• **Task goal**
Please set down exactly the lines of the listing below from the line containing "7. Residual slots." through the line containing "9. Residual reads.", both lines included, leaving out all other lines.

• **Record extracts**
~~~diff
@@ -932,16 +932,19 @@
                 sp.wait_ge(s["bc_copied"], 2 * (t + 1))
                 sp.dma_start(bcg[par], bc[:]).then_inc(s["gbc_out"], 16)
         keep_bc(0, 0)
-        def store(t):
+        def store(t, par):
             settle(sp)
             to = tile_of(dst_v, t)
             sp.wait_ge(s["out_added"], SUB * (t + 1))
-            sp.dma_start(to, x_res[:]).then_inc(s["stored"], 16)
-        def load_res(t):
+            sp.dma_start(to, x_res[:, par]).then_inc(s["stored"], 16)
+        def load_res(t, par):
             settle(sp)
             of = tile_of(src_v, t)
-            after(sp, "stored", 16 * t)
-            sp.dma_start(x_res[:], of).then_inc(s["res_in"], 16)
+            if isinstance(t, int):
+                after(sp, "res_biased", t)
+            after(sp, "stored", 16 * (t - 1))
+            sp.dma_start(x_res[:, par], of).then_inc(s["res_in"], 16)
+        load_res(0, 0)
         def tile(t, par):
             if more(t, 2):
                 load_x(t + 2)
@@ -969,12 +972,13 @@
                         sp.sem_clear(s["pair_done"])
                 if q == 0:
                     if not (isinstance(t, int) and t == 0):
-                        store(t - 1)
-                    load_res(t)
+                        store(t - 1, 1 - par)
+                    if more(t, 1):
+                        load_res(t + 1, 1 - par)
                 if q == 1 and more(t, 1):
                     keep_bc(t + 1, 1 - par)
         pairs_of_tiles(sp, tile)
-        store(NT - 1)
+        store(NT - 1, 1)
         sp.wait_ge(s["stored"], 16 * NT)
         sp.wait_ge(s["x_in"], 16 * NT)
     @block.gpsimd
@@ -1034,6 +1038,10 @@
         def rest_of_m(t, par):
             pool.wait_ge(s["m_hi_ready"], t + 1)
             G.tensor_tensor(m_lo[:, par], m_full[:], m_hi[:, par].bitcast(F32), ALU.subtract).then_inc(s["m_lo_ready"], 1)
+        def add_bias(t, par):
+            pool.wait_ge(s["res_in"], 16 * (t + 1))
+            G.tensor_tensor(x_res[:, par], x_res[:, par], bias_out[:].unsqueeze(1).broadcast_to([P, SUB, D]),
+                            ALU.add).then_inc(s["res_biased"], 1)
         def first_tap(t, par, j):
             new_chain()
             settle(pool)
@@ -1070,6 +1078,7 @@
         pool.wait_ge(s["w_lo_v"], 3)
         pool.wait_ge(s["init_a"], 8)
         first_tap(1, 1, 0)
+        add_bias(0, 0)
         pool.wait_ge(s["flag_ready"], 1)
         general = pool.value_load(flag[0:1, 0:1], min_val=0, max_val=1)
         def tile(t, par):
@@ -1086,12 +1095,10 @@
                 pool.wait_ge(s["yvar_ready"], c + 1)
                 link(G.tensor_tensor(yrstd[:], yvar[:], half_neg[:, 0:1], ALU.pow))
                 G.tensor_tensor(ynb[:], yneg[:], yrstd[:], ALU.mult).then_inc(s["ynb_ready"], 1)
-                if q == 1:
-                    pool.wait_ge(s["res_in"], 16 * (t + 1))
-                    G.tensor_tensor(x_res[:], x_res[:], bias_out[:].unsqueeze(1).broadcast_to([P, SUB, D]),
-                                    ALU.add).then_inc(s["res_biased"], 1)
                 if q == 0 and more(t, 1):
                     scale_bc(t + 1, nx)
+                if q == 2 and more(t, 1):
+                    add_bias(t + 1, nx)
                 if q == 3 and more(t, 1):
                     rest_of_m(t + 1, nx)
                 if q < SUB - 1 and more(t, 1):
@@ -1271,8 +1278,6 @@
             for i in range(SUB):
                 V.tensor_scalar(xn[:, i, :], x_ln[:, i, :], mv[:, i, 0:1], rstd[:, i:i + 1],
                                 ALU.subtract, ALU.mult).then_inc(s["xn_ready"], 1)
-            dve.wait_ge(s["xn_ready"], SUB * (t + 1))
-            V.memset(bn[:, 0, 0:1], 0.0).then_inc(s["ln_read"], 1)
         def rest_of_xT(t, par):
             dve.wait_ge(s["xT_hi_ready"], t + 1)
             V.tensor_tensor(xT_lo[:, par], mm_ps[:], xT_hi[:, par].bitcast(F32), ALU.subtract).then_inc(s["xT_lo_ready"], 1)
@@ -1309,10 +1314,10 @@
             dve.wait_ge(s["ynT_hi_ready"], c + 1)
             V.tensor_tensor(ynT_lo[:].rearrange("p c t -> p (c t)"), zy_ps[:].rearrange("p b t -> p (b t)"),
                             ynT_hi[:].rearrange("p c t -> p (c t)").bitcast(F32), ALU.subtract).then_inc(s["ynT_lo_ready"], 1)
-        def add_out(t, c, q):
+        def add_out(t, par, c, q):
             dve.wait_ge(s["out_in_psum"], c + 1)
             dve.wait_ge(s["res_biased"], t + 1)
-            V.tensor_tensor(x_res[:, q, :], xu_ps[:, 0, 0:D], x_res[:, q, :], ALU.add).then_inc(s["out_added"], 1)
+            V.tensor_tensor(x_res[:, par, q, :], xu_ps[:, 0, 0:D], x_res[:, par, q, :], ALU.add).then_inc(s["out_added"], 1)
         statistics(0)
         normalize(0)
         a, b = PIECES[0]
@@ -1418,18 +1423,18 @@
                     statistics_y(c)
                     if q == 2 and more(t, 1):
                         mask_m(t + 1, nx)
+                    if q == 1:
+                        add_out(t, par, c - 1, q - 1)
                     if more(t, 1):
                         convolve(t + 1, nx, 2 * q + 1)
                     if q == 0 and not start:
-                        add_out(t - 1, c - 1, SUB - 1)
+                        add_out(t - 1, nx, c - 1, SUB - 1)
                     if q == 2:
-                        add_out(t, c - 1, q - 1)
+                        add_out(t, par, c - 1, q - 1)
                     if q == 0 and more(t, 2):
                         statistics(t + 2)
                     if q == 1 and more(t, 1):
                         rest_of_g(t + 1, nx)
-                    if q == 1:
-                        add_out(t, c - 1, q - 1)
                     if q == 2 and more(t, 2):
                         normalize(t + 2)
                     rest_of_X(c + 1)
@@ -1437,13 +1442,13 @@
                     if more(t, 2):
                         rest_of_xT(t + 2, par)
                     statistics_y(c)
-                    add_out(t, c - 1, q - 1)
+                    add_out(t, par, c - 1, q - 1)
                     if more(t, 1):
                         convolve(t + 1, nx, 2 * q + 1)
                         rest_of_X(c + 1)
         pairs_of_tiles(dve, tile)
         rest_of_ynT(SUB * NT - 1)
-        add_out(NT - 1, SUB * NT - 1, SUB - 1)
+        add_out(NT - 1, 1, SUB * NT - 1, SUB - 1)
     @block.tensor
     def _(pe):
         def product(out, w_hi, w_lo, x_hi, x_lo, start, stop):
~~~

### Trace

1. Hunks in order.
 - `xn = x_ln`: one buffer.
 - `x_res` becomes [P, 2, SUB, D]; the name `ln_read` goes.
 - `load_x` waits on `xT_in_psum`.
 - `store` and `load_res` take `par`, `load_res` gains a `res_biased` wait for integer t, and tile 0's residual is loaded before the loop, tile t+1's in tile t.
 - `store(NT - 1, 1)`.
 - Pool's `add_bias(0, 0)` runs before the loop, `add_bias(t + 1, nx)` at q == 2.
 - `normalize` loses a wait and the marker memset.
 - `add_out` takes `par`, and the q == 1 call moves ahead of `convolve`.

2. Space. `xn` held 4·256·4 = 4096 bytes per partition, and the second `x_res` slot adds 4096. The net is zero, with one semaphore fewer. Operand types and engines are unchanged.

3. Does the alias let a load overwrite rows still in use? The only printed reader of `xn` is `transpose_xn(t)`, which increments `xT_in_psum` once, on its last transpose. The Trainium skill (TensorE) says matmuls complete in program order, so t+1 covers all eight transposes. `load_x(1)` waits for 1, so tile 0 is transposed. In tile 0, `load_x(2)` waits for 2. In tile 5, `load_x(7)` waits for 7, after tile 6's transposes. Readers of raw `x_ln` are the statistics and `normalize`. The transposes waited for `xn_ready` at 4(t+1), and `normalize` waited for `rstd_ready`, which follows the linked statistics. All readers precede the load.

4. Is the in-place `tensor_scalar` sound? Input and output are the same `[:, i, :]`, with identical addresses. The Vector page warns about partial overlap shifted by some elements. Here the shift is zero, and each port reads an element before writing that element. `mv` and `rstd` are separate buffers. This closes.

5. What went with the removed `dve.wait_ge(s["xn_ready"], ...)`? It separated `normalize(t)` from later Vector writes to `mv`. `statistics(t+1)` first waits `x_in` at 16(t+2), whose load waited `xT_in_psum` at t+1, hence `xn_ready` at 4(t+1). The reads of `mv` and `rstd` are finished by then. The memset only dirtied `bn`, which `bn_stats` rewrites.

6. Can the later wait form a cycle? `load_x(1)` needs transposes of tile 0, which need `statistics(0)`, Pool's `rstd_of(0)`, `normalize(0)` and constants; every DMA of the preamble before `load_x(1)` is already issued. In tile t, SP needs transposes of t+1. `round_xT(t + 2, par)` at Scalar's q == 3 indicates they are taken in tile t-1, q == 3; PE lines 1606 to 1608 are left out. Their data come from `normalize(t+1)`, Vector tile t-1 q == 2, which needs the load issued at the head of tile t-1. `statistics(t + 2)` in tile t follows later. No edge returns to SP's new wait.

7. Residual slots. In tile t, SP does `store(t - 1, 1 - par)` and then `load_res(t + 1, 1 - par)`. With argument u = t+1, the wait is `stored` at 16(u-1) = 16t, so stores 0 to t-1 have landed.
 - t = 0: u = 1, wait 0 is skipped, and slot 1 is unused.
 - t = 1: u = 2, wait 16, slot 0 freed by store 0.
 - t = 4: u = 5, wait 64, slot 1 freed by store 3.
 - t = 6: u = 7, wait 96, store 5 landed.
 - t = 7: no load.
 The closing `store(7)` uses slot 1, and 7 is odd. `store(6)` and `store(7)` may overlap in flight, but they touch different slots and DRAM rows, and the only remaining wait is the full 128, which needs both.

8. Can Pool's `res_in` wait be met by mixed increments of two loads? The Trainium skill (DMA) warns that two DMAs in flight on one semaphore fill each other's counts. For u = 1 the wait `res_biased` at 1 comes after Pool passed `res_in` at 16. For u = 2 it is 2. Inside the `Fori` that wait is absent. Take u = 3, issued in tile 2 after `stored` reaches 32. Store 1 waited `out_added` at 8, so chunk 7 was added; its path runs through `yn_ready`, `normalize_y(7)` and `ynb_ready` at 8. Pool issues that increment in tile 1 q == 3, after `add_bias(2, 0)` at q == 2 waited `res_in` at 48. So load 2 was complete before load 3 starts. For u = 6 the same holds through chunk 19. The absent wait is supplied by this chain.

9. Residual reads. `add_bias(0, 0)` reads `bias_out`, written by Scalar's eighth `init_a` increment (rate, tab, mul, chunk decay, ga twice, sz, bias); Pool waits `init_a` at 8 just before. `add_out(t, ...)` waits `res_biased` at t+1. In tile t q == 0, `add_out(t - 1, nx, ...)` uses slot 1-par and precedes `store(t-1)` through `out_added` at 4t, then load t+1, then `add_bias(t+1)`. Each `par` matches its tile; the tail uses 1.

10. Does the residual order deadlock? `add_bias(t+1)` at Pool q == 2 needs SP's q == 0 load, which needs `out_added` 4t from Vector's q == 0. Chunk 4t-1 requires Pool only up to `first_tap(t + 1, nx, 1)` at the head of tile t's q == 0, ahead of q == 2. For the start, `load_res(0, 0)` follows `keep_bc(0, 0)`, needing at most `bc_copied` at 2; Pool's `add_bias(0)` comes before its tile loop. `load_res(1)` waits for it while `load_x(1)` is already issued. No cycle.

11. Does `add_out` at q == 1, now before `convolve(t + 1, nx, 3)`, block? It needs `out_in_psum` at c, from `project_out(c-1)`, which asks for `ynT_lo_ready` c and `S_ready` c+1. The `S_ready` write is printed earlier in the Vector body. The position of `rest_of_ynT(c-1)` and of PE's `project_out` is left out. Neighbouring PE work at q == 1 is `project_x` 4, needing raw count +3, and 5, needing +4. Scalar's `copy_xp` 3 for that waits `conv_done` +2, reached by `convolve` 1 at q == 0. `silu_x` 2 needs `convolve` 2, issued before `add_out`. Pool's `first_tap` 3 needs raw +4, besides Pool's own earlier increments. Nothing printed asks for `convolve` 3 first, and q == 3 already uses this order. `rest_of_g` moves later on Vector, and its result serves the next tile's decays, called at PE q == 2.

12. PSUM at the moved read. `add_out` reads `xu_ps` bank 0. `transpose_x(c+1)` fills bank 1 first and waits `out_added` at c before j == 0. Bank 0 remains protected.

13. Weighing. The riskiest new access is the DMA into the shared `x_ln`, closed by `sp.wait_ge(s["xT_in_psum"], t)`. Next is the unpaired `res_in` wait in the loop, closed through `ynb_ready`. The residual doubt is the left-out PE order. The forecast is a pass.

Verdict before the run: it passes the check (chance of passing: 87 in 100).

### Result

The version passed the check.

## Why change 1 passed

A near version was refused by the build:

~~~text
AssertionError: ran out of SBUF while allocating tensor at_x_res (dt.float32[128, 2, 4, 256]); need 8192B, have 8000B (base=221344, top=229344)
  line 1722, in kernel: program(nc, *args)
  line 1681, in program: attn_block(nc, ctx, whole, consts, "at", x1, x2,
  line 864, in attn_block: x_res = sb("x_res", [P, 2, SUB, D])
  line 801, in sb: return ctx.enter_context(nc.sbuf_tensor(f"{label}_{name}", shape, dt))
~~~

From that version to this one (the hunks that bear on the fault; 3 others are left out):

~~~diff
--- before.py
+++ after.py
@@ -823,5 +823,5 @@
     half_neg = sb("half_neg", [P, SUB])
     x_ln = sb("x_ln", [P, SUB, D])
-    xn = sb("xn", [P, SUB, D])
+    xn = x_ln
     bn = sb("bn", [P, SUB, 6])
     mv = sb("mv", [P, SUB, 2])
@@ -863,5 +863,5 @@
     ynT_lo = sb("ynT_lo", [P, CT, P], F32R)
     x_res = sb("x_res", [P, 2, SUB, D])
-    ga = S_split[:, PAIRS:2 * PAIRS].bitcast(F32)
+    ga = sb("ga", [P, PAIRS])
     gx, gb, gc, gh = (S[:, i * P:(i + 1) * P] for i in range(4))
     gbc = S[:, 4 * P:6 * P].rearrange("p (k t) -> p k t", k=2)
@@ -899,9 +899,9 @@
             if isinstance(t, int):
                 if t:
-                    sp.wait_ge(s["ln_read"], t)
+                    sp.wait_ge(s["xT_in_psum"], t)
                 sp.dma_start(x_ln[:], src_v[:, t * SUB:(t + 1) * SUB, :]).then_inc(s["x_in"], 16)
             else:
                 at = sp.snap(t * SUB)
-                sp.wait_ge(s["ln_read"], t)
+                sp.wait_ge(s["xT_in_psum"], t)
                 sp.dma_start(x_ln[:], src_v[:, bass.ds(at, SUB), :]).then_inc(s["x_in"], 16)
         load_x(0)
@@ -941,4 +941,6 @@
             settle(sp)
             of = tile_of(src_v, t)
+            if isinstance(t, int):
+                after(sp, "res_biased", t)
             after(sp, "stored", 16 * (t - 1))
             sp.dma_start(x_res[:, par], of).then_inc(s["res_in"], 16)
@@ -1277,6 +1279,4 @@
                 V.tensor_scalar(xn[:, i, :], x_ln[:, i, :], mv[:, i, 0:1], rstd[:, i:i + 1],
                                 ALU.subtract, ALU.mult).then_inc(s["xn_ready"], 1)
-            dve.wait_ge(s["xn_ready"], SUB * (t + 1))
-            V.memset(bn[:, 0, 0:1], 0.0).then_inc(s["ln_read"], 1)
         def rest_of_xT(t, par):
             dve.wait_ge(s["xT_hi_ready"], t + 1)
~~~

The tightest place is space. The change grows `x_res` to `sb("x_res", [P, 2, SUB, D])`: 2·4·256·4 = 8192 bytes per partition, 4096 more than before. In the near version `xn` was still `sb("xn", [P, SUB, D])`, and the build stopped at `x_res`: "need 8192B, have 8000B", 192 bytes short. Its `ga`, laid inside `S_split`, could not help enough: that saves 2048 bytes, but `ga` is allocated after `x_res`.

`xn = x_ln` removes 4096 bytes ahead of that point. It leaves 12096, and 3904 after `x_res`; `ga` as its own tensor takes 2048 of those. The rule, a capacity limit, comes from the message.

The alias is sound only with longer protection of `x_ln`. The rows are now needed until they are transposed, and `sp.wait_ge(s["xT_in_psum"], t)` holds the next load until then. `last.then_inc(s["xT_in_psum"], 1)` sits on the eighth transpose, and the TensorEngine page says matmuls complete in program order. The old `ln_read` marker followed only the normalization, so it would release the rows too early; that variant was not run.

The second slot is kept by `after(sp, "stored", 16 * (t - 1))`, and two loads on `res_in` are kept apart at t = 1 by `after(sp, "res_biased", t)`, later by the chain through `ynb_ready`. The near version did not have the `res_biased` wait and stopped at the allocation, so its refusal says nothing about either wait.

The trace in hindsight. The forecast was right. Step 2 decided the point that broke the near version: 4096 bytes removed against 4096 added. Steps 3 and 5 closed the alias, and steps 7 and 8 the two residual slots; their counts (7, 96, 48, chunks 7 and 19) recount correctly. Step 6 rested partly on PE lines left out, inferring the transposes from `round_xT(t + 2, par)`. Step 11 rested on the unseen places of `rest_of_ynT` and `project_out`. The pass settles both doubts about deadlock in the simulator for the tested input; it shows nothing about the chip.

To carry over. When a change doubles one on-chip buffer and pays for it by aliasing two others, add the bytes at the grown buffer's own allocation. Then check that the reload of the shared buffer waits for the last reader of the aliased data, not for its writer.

• **Reply**
7. Residual slots. In tile t, SP does `store(t - 1, 1 - par)` and then `load_res(t + 1, 1 - par)`. With argument u = t+1, the wait is `stored` at 16(u-1) = 16t, so stores 0 to t-1 have landed.
 - t = 0: u = 1, wait 0 is skipped, and slot 1 is unused.
 - t = 1: u = 2, wait 16, slot 0 freed by store 0.
 - t = 4: u = 5, wait 64, slot 1 freed by store 3.
 - t = 6: u = 7, wait 96, store 5 landed.
 - t = 7: no load.
 The closing `store(7)` uses slot 1, and 7 is odd. `store(6)` and `store(7)` may overlap in flight, but they touch different slots and DRAM rows, and the only remaining wait is the full 128, which needs both.

8. Can Pool's `res_in` wait be met by mixed increments of two loads? The Trainium skill (DMA) warns that two DMAs in flight on one semaphore fill each other's counts. For u = 1 the wait `res_biased` at 1 comes after Pool passed `res_in` at 16. For u = 2 it is 2. Inside the `Fori` that wait is absent. Take u = 3, issued in tile 2 after `stored` reaches 32. Store 1 waited `out_added` at 8, so chunk 7 was added; its path runs through `yn_ready`, `normalize_y(7)` and `ynb_ready` at 8. Pool issues that increment in tile 1 q == 3, after `add_bias(2, 0)` at q == 2 waited `res_in` at 48. So load 2 was complete before load 3 starts. For u = 6 the same holds through chunk 19. The absent wait is supplied by this chain.

9. Residual reads. `add_bias(0, 0)` reads `bias_out`, written by Scalar's eighth `init_a` increment (rate, tab, mul, chunk decay, ga twice, sz, bias); Pool waits `init_a` at 8 just before. `add_out(t, ...)` waits `res_biased` at t+1. In tile t q == 0, `add_out(t - 1, nx, ...)` uses slot 1-par and precedes `store(t-1)` through `out_added` at 4t, then load t+1, then `add_bias(t+1)`. Each `par` matches its tile; the tail uses 1.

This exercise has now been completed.